Born in Santiago de Chile in 1975, Zambra is the leading light of a generation of Chilean authors who have encountered both commercial success and critical acclaim, and whose work explores the contested space of the trauma inherited from the military dictatorship of Augusto Pinochet (1973–1990). Known primarily for his slender yet ornately constructed narratives, Zambra’s first novel Bonsái was published by Anagrama in 2006 and was quickly followed by The Private Life of Trees in 2007. A further novel, Ways of Going Home, which drew heavily from the author’s childhood, was published in 2011, and in 2013 Zambra published a collection of short stories called My Documents, aptly titled from the folder on his desktop where many of these works had been gestating for years. In addition to these narratives, which are available in English in the masterful translations of Megan McDowell and Carolina de Robertis, Zambra has published two collections of poetry and a quirky tome called Multiple Choice that is a kind of narrative poem in the form of a multiple choice aptitude test. As if all this isn’t enough, Zambra taught until recently at the Universidad Diego Portales in Santiago and for many years was a literary critic for La Tercera daily newspaper. A collection of his essays, which touch on literature from Uruguay to Germany, Japan to Argentina, and most places in between, has just appeared in English as Not to Read, published by Fitzcarraldo Editions. Zambra came up with the title, he said, after years of suffering at the hands of mediocre teachers and lecturers: ‘As far and my friends and I could tell, the entire purpose of the teaching of literature in Chile was to dissuade everyone from the reading and enjoyment of books.’
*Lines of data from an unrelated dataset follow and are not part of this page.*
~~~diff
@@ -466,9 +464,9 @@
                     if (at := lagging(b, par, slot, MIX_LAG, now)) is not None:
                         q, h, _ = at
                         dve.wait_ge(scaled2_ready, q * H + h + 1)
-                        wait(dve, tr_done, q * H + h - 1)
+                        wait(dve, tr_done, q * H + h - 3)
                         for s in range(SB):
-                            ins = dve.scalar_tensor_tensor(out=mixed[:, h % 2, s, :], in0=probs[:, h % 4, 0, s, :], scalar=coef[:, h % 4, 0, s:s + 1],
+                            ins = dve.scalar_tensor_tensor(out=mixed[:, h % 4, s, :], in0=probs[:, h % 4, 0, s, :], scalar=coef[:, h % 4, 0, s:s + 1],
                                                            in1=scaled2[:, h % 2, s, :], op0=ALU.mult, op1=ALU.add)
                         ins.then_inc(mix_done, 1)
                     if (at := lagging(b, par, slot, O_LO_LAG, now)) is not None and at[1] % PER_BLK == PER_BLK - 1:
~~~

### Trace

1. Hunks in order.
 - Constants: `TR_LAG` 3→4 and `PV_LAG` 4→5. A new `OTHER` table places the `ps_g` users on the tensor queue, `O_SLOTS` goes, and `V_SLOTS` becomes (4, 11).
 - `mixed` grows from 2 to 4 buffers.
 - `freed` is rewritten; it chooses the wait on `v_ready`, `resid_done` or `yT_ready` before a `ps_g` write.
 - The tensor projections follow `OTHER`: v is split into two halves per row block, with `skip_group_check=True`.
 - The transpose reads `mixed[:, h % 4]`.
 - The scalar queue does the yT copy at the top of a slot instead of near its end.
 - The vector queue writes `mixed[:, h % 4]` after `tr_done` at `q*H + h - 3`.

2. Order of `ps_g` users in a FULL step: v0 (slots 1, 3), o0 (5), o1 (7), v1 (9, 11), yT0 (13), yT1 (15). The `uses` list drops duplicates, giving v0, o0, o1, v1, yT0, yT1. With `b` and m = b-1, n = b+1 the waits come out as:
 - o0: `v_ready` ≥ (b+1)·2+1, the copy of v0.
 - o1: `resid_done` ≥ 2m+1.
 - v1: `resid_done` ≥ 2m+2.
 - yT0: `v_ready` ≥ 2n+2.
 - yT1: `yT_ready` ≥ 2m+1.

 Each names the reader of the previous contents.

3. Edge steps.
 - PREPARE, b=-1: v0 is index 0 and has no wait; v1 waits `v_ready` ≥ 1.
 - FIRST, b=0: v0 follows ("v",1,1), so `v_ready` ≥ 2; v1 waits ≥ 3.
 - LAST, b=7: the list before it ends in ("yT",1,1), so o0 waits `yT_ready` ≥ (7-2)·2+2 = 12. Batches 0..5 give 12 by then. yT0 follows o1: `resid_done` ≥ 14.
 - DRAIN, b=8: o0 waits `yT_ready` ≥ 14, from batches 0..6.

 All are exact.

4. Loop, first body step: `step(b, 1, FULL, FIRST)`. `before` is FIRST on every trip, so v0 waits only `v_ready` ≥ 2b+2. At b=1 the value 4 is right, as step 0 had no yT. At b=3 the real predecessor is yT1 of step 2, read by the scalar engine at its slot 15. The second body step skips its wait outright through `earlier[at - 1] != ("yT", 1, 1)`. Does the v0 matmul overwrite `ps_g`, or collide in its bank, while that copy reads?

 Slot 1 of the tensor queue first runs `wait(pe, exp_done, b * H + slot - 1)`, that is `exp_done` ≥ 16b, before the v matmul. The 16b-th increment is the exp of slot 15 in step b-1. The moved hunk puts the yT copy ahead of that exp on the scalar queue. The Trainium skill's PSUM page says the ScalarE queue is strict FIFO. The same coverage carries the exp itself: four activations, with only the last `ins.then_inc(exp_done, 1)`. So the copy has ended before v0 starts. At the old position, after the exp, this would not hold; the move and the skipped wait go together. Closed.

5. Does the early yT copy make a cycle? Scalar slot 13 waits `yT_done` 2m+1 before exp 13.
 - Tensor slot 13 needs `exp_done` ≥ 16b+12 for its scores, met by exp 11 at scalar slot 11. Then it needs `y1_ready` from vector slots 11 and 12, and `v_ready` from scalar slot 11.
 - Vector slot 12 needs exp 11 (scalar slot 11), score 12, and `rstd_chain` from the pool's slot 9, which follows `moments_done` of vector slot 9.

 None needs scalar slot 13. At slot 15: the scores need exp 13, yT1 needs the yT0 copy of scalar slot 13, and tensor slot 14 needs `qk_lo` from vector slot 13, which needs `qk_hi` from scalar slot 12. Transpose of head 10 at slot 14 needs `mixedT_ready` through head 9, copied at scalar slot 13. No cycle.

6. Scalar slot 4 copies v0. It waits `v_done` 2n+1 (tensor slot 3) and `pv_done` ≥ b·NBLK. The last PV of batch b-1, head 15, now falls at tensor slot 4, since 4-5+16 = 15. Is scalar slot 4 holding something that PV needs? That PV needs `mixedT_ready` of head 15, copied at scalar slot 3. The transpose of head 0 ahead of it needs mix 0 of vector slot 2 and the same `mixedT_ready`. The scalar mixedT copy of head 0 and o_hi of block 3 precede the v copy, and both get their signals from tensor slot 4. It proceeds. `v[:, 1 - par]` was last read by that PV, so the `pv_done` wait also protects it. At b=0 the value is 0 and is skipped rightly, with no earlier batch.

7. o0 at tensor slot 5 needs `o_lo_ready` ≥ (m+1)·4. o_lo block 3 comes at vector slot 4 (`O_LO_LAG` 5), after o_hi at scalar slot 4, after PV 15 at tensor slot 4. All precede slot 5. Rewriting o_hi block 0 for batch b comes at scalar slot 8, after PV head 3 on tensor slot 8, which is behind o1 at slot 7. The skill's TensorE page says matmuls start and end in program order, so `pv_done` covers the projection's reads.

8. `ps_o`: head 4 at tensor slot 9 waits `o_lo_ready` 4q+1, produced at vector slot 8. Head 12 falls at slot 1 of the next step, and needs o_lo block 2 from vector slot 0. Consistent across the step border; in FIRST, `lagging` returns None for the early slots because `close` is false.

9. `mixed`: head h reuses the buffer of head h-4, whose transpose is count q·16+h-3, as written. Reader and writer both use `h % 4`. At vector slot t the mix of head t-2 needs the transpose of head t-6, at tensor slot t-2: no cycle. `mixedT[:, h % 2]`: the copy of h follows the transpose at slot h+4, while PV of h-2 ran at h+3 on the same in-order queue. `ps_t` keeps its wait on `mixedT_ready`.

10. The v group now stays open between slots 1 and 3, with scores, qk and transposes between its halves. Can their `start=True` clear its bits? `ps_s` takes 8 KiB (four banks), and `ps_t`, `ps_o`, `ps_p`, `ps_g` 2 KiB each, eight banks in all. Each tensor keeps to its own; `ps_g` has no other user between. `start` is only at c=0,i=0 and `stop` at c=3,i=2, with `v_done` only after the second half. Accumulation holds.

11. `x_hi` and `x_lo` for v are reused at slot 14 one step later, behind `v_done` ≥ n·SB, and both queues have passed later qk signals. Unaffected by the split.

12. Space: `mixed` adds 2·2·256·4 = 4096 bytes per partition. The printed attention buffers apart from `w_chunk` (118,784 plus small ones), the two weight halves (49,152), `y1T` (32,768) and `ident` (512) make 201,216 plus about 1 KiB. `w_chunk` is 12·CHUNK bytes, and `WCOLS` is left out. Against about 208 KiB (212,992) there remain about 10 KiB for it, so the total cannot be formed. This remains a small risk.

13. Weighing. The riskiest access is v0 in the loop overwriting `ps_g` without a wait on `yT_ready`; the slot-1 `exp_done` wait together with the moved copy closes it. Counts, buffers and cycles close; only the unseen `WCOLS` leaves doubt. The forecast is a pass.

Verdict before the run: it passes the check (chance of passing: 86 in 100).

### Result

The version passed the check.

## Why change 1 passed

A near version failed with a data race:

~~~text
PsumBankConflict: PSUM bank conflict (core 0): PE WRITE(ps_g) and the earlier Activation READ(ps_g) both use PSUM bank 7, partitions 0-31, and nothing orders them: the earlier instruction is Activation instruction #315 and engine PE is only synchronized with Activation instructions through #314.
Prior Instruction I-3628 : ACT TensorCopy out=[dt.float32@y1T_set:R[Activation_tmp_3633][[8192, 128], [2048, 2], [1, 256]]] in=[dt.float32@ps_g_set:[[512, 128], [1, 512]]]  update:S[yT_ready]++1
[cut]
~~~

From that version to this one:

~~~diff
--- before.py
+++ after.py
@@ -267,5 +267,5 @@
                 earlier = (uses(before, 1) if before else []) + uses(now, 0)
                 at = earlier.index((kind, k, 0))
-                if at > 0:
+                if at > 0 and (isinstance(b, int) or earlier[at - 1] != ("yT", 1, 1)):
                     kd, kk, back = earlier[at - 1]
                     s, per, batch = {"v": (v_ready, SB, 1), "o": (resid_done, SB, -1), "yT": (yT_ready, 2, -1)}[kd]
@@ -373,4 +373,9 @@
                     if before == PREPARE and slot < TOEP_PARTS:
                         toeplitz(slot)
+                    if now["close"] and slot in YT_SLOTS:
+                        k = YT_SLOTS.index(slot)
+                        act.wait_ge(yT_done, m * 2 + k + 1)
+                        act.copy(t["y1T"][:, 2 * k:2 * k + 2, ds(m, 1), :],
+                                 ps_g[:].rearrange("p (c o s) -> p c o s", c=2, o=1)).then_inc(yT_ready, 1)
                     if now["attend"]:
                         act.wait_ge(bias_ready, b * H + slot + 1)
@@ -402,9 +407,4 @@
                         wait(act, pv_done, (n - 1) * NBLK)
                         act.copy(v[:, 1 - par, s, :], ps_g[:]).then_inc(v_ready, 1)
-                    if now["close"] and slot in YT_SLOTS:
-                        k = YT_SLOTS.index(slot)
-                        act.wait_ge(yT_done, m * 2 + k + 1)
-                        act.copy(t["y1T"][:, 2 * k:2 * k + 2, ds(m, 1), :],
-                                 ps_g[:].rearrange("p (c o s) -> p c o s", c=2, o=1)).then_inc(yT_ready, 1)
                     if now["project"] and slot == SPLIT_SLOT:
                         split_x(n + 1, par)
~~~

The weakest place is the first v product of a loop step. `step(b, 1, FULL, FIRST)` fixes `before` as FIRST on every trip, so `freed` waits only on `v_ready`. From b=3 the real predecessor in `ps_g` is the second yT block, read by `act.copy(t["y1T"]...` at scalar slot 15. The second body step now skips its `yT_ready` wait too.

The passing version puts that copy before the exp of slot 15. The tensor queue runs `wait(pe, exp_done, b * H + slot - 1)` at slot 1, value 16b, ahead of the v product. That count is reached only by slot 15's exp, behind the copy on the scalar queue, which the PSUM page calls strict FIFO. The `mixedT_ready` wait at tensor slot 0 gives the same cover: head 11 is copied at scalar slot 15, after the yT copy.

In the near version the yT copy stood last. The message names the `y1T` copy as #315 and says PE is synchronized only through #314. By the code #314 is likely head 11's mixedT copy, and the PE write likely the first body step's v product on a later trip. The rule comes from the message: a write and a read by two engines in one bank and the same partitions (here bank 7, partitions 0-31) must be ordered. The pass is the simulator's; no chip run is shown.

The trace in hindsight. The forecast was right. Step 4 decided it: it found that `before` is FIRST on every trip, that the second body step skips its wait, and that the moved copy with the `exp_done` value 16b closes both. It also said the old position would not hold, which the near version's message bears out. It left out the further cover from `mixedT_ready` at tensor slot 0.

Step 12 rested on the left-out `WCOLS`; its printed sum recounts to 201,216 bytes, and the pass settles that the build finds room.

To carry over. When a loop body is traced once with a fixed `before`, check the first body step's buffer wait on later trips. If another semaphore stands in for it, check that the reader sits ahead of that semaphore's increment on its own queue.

The popularity of Zambra’s writing can be attributed perhaps in part to a voguish critical notion that contends that ‘World Literature’ in the twenty-first century is a profoundly globalised phenomenon. The theory holds that thanks to transnational commerce and the Internet, writers from Chile, the United States, India or Australia are able to participate in the same cultural conversation at the same time, rather than waiting for Art and Literature to arrive in a sea-chest from Europe. Zambra’s novels are unabashedly middle-class in both their interests and milieu, and this in part contributes to the success of his work in places like France and the US. But the spectre of recent history is everywhere in the author’s work: Zambra writes from the perspective of an individual who was simply too young to take sides in the ideological conflict of the twentieth century in Latin America – by the time he reached adulthood, the coup that ousted socialist President Salvador Allende had taken place over twenty years ago, and the dictator Augusto Pinochet had been removed from office by a plebiscite that returned the country to democracy. What remains is an inherited trauma.